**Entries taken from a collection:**
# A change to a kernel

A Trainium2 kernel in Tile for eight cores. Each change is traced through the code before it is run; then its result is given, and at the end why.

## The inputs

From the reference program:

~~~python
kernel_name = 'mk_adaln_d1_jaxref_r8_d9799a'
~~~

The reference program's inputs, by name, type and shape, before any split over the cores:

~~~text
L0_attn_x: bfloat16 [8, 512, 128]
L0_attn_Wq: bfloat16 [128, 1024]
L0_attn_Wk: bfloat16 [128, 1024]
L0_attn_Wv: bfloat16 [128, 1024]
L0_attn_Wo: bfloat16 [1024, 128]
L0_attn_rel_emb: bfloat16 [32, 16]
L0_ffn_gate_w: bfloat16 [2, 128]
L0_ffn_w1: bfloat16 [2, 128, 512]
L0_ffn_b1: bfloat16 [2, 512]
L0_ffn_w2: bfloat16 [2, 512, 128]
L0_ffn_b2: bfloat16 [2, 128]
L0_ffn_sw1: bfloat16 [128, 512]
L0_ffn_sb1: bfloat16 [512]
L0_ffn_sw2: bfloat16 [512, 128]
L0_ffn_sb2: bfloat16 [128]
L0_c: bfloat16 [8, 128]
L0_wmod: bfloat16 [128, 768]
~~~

**WHAT YOU HAVE TO DO:** Please give all the entries above again, exactly as they stand.

**SOLUTION TO THIS EXERCISE:**
# A change to a kernel

A Trainium2 kernel in Tile for eight cores. Each change is traced through the code before it is run; then its result is given, and at the end why.

## The inputs

From the reference program:

~~~python
kernel_name = 'mk_adaln_d1_jaxref_r8_d9799a'
~~~

The reference program's inputs, by name, type and shape, before any split over the cores:

~~~text
L0_attn_x: bfloat16 [8, 512, 128]
L0_attn_Wq: bfloat16 [128, 1024]
L0_attn_Wk: bfloat16 [128, 1024]
L0_attn_Wv: bfloat16 [128, 1024]
L0_attn_Wo: bfloat16 [1024, 128]
L0_attn_rel_emb: bfloat16 [32, 16]
L0_ffn_gate_w: bfloat16 [2, 128]
L0_ffn_w1: bfloat16 [2, 128, 512]
L0_ffn_b1: bfloat16 [2, 512]
L0_ffn_w2: bfloat16 [2, 512, 128]
L0_ffn_b2: bfloat16 [2, 128]
L0_ffn_sw1: bfloat16 [128, 512]
L0_ffn_sb1: bfloat16 [512]
L0_ffn_sw2: bfloat16 [512, 128]
L0_ffn_sb2: bfloat16 [128]
L0_c: bfloat16 [8, 128]
L0_wmod: bfloat16 [128, 768]
~~~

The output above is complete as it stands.